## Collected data
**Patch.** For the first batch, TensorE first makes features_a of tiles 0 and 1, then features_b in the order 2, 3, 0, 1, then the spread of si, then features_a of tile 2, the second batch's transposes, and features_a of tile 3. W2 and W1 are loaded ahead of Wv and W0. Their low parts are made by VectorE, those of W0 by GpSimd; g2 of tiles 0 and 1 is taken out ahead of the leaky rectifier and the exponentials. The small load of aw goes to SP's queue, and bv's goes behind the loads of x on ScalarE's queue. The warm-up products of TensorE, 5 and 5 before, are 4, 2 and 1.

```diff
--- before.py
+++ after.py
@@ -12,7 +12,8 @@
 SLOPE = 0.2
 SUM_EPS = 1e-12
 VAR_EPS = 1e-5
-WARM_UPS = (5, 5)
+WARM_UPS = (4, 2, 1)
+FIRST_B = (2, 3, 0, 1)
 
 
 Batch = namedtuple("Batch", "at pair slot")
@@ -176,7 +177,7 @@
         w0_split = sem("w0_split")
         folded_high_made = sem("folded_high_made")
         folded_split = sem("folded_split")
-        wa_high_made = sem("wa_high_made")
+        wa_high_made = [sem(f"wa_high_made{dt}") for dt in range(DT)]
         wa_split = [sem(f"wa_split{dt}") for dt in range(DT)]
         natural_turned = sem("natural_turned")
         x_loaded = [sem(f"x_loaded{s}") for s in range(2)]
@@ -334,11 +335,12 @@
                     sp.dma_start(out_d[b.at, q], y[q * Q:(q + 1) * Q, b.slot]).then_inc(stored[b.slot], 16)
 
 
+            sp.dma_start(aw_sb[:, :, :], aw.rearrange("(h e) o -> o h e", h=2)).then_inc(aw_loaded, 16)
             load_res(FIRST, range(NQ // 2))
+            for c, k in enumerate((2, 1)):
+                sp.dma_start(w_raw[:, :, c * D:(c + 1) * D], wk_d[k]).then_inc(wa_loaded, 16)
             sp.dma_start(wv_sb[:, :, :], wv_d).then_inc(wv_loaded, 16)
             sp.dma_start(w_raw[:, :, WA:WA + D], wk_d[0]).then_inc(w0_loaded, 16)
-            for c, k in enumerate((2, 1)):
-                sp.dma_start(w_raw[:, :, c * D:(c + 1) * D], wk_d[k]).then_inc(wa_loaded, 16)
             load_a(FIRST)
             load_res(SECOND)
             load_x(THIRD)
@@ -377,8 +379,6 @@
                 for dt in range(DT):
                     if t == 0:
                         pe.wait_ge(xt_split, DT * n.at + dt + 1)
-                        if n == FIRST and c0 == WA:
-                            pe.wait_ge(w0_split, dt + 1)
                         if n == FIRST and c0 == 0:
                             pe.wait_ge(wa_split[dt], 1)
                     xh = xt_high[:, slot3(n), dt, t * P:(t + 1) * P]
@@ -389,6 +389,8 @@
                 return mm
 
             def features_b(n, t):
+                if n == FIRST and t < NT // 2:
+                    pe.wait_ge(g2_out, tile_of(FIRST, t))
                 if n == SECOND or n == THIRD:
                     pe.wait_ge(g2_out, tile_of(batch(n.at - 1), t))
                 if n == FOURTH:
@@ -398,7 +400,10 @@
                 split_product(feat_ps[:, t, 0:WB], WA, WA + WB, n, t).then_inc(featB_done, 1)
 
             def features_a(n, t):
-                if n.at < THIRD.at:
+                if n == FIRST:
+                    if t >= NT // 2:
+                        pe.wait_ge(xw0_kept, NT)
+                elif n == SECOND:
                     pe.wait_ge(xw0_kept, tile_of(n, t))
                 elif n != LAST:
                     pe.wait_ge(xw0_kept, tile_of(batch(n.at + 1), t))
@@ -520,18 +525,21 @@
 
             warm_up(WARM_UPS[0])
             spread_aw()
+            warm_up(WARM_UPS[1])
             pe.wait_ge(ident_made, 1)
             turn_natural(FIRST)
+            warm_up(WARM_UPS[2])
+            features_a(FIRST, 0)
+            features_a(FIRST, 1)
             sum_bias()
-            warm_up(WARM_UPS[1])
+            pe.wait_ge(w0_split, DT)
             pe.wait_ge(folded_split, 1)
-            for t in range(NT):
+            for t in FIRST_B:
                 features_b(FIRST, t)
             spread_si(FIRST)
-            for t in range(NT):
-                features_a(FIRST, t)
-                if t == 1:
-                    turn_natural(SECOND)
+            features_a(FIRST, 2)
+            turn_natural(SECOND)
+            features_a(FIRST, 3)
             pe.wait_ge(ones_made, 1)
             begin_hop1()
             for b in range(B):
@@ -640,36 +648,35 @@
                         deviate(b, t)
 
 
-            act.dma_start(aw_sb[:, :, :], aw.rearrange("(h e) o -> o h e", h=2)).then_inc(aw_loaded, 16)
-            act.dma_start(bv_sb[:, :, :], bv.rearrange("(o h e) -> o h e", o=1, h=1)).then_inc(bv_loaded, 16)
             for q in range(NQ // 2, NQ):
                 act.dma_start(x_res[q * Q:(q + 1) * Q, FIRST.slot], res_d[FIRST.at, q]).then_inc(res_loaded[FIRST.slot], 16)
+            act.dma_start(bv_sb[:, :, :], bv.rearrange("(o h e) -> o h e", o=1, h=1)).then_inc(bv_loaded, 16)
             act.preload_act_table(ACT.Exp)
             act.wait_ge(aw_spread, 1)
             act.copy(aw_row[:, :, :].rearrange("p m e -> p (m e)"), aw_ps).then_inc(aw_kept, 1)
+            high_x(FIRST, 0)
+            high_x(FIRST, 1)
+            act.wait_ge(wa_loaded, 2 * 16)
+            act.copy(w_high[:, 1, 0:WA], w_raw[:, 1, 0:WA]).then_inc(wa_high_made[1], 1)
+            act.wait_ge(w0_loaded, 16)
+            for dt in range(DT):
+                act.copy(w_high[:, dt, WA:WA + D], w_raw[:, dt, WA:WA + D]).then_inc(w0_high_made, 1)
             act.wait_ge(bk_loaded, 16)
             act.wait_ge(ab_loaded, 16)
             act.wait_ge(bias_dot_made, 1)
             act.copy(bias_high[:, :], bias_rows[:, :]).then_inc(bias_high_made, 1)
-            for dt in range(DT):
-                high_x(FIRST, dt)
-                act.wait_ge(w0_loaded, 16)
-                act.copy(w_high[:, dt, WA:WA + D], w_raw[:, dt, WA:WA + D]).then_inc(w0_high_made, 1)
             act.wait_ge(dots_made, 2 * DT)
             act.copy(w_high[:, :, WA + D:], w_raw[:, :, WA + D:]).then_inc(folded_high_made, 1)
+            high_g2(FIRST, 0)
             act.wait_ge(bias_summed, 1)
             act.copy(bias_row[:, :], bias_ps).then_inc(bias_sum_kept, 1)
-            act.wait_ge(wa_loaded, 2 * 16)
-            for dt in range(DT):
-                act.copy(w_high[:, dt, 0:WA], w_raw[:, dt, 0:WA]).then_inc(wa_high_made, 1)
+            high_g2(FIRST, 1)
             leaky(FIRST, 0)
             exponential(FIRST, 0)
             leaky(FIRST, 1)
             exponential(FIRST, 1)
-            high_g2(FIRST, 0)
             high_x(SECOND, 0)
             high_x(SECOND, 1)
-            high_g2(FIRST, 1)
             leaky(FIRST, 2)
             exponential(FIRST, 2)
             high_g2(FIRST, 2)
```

## ABOUT THIS TASK
Say how many lines of the entries above include the string "THIRD", giving the number and nothing else.

## SOLUTION TO THIS PROBLEM
3